Leptospirosis was suspected in all of the patients, MINO was administered during the early stage of admission, and the diagnosis of leptospirosis was confirmed by PCR using blood and/or urine samples and by MAT. In addition, hemodialysis may be the most important factor for survival in these patients. It is necessary to promptly start life-saving hemodialysis if the patient with leptospirosis has an oliguric AKI (Daher et al. 2009).
Before the 1970s, leptospirosis was a common infectious disease in the Tohoku region, and during the outbreak of 1959, > 800 patients were observed in the Miyagi Prefecture; subsequently the number of patients dramatically decreased because of the increased use of farm machinery (Akiyama et al. 2001). Recently, outbreak of leptospirosis after a flood was reported in Metro Manila, the Philippines in 2009 (Amilasan et al. 2012), and unpredictable severe rainfall during the summer was observed in all areas over Japan. For example, in the Yamagata Prefecture, localized torrential downpours during rainy season in July 2013 created landslides, muddy rivers, and floods over large areas. Typhoon No. 8 made landfall on July 9, 2014, causing severe flooding in the rice fields of Nanyo City, the Yamagata Prefecture. These localized torrential downpours with floods and muddy waters may have created the potential for leptospiral infections. Since Patients 2 and 3 did not have apparent exposure to muddy water in such disasters, we assume that they were infected with Leptospira during their regular agricultural work, which has increased contact with animal urine-contaminated water. However, these cases indicate that Leptospires live in the environment of rural area and there is the potential for an epidemic of leptospirosis after a flood in the Tohoku region.
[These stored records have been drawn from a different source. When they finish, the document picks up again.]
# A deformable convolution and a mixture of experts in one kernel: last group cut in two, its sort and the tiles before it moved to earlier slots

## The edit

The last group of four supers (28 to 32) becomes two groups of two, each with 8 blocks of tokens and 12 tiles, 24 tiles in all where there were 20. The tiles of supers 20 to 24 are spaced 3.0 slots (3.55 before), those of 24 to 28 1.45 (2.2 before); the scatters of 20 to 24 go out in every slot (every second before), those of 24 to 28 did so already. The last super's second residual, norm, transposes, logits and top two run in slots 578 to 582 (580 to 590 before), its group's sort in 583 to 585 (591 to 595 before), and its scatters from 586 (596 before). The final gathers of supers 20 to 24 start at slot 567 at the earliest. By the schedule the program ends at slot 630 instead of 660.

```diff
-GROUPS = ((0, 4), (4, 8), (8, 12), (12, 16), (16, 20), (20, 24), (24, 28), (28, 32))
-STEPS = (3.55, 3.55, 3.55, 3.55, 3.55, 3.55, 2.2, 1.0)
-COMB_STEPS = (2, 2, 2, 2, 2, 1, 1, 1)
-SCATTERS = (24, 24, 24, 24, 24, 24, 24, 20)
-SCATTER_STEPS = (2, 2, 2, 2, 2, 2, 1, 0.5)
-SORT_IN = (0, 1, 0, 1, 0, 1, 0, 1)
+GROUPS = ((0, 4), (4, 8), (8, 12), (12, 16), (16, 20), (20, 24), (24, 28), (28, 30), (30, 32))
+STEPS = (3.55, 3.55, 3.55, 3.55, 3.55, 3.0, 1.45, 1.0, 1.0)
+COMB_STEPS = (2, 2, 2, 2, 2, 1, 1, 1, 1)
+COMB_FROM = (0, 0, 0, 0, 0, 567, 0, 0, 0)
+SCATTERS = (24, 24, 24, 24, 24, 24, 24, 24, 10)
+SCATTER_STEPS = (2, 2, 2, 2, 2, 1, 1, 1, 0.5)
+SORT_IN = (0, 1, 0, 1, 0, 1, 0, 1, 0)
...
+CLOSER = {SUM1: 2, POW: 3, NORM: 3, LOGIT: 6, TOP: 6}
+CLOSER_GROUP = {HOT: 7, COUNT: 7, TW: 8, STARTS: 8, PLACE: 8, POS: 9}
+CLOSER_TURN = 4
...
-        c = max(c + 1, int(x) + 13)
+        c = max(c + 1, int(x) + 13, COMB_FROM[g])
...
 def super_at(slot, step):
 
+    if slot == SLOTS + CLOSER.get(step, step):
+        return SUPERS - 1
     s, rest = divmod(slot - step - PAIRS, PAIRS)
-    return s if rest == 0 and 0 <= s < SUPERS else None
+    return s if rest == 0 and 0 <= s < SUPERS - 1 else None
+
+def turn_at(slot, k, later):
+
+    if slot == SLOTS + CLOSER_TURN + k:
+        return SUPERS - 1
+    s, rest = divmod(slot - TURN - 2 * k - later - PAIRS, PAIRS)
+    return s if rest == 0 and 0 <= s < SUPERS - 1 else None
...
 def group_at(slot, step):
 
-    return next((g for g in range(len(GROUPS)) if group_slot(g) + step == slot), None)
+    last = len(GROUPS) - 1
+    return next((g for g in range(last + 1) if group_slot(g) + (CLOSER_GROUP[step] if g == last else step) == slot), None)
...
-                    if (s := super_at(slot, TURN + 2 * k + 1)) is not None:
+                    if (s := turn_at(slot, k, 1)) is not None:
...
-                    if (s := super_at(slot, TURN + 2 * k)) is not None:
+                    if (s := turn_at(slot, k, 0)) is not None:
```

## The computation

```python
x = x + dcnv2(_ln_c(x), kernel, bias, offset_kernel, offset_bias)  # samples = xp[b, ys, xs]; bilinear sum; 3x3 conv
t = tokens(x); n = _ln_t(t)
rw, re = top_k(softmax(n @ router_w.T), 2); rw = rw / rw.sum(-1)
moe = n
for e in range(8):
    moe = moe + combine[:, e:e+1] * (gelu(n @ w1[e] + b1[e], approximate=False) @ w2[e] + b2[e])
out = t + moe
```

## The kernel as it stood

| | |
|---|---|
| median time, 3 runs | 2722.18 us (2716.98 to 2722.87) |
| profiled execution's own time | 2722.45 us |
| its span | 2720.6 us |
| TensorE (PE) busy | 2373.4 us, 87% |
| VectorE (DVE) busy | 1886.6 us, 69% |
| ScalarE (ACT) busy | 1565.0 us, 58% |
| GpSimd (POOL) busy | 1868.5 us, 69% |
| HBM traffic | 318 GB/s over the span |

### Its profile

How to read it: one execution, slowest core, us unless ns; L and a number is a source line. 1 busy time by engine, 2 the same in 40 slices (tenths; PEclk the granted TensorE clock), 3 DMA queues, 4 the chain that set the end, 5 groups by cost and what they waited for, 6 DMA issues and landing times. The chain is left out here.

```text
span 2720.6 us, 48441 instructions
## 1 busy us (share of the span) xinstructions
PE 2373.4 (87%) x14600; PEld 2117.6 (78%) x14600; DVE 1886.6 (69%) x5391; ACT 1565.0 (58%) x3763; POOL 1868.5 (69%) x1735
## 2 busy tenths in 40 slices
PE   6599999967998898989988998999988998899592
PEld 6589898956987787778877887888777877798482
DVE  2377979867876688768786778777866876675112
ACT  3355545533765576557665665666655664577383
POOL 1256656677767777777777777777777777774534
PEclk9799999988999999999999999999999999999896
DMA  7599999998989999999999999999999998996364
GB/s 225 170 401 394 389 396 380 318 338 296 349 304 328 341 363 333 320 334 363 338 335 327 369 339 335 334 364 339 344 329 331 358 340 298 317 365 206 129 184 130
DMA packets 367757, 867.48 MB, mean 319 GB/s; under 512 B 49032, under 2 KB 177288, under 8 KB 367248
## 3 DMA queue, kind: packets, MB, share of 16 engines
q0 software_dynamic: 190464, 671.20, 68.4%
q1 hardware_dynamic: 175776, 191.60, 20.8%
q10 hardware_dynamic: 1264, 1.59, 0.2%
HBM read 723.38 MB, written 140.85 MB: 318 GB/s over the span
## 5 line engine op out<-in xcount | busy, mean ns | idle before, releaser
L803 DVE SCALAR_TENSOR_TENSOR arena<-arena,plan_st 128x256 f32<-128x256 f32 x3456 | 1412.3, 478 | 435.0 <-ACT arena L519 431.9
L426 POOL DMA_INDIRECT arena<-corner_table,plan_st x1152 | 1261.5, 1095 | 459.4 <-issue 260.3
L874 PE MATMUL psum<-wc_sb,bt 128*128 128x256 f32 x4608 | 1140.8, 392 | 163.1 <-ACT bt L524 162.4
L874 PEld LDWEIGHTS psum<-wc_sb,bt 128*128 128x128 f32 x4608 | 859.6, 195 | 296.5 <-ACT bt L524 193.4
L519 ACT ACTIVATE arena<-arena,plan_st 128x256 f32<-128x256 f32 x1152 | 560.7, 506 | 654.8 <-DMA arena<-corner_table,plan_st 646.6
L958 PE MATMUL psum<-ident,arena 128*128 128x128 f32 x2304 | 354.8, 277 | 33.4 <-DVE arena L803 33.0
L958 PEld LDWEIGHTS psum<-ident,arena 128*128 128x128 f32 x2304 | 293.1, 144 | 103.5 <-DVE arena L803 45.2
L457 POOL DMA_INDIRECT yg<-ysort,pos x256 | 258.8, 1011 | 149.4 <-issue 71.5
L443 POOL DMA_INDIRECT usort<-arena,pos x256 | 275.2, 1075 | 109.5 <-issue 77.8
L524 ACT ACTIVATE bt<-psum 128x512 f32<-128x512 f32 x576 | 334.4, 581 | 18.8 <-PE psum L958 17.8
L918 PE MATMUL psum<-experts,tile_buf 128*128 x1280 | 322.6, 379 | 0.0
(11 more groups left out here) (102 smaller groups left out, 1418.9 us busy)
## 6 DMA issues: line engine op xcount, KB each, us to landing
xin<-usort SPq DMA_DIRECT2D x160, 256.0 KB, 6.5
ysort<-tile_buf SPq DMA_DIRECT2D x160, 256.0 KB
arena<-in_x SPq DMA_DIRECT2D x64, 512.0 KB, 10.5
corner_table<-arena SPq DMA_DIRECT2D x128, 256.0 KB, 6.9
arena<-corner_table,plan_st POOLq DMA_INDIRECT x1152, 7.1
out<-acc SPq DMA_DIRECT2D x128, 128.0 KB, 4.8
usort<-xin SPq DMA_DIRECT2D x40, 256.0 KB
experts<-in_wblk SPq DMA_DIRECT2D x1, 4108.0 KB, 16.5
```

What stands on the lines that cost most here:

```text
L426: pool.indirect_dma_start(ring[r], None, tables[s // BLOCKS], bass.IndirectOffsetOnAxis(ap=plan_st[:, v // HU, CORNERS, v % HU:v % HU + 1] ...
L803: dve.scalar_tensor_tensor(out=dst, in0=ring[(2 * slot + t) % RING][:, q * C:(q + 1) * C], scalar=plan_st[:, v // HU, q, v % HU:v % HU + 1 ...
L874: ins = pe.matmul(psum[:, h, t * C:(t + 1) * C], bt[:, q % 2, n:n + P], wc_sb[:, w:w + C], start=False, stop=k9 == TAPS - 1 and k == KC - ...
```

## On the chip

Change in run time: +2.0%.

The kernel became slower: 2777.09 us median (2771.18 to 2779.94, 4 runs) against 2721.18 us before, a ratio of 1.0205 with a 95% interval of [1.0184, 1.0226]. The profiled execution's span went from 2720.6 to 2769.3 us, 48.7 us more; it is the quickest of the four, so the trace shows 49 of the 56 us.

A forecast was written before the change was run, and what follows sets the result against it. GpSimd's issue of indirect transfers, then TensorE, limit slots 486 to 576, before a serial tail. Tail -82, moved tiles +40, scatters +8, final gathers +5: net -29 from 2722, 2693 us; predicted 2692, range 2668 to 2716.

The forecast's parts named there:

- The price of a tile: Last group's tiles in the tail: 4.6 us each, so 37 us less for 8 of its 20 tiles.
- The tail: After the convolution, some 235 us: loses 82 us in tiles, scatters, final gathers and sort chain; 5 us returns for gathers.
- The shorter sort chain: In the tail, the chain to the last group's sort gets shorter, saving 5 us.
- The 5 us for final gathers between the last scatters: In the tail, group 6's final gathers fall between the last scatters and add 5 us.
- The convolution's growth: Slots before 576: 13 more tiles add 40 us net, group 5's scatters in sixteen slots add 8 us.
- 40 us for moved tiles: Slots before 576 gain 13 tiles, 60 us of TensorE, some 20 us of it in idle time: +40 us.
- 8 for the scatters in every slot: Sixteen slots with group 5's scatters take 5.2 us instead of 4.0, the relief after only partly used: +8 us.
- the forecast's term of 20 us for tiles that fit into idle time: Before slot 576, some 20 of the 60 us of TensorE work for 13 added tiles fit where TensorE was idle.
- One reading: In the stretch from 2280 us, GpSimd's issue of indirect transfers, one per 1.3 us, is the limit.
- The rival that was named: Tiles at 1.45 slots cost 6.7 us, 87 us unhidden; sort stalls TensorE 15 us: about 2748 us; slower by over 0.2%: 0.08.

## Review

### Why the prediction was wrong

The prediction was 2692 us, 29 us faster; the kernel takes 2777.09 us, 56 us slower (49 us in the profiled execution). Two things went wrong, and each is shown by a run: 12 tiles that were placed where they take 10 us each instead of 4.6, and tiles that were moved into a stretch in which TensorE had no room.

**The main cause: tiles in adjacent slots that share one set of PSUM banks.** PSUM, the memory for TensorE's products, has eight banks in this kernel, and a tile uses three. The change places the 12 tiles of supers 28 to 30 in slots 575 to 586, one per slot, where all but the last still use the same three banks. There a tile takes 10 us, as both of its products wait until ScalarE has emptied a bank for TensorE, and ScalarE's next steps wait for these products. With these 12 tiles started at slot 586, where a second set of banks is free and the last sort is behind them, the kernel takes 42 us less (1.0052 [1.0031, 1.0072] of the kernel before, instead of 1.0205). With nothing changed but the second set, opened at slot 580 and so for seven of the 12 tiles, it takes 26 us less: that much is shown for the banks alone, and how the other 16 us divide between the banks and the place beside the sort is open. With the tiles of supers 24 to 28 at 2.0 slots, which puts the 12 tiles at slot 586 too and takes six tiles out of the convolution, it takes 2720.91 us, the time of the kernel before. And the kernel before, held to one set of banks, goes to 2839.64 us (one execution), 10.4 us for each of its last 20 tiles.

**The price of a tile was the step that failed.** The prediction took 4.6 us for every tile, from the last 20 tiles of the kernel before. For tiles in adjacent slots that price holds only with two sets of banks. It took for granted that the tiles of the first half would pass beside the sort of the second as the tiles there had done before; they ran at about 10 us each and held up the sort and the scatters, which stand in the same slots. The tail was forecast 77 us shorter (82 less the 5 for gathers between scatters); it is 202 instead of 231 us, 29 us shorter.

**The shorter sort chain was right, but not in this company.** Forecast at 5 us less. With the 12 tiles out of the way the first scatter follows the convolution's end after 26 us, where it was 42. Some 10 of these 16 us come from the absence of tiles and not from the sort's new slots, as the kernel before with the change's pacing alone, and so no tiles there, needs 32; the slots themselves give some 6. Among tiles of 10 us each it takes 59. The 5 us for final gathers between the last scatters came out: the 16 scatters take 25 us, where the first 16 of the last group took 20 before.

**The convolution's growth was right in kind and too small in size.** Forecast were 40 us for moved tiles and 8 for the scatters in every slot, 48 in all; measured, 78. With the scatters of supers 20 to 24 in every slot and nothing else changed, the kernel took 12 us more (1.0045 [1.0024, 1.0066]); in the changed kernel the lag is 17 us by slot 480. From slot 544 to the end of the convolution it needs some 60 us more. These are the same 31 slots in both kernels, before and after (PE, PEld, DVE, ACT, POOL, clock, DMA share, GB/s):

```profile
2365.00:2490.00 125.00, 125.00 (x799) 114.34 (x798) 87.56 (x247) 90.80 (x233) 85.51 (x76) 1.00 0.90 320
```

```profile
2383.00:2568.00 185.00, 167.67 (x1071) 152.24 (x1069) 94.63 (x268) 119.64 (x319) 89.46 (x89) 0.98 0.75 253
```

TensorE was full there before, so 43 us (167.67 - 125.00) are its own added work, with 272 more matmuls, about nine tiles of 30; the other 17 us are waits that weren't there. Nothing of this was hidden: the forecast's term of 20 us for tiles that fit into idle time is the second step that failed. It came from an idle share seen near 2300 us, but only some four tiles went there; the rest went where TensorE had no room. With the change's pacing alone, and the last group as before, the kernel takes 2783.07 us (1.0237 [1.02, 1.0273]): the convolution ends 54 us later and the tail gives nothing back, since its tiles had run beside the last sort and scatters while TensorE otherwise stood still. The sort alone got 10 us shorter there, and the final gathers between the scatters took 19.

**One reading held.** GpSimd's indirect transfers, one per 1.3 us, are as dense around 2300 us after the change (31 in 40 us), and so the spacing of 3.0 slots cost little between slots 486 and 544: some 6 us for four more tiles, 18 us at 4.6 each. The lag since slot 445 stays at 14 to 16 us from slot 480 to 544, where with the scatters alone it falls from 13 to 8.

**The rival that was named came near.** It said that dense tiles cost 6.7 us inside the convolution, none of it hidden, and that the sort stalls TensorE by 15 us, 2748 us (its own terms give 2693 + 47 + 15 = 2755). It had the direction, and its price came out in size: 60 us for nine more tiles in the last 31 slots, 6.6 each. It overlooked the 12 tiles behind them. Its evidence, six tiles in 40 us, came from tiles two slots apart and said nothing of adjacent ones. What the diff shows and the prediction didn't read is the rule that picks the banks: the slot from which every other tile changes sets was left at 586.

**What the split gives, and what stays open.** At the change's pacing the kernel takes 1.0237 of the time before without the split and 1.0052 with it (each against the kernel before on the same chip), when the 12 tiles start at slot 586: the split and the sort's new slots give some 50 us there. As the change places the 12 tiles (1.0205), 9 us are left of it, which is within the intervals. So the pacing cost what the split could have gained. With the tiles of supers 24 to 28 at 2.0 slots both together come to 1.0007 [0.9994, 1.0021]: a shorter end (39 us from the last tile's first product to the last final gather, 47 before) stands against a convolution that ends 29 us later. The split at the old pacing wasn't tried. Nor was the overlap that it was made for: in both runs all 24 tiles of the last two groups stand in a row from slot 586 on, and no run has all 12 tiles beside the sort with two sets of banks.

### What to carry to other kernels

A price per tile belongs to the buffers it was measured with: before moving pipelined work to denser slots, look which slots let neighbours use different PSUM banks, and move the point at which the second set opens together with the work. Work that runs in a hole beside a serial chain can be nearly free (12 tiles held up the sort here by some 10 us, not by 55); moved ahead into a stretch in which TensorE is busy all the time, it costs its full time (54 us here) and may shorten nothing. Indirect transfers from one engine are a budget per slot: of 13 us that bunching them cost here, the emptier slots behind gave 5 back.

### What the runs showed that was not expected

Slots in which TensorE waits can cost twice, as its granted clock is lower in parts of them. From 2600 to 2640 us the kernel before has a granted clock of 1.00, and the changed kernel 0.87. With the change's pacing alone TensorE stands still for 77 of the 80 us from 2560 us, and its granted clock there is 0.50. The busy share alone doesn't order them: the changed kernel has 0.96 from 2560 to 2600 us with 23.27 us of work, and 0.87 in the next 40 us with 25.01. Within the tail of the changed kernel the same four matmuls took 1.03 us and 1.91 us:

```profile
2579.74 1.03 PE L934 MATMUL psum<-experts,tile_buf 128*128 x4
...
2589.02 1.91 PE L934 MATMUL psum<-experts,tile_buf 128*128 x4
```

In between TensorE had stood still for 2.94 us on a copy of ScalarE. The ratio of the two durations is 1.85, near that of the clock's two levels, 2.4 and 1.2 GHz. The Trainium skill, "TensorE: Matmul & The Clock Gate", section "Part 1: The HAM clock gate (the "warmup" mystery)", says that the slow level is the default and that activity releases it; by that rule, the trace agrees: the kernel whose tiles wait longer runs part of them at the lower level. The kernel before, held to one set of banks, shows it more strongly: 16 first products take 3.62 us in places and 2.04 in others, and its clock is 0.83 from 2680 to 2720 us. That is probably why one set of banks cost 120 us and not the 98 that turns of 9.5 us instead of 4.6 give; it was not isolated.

The DNA of the pathogenic Leptospira was confirmed in the soil of the coastal area in the Philippines after a storm surge, indicating that the soil can be a breeding ground for Leptospira during a disaster and the agents can survive in seawater (Saito et al. 2014). Although historical huge tsunami hit the east coastline of the Tohoku region in March 11, 2011, the patients of leptospirosis were not found (National Epidemiological Surveillance of Infectious Diseases (NESID)). However, our findings here imply that careful evaluation of pathogens in febrile patients associated with AKI after disaster including Tsunami would be necessary.
This work was supported by a grant from the Ministry of Education, Culture, Sports, Science and Technology in Japan (MEXT) and the Joint Research Program of the Research Center for Zoonosis Control at Hokkaido University. This study was also supported by a special research project from IRIDeS at Tohoku University.
The authors declare no conflict of interest.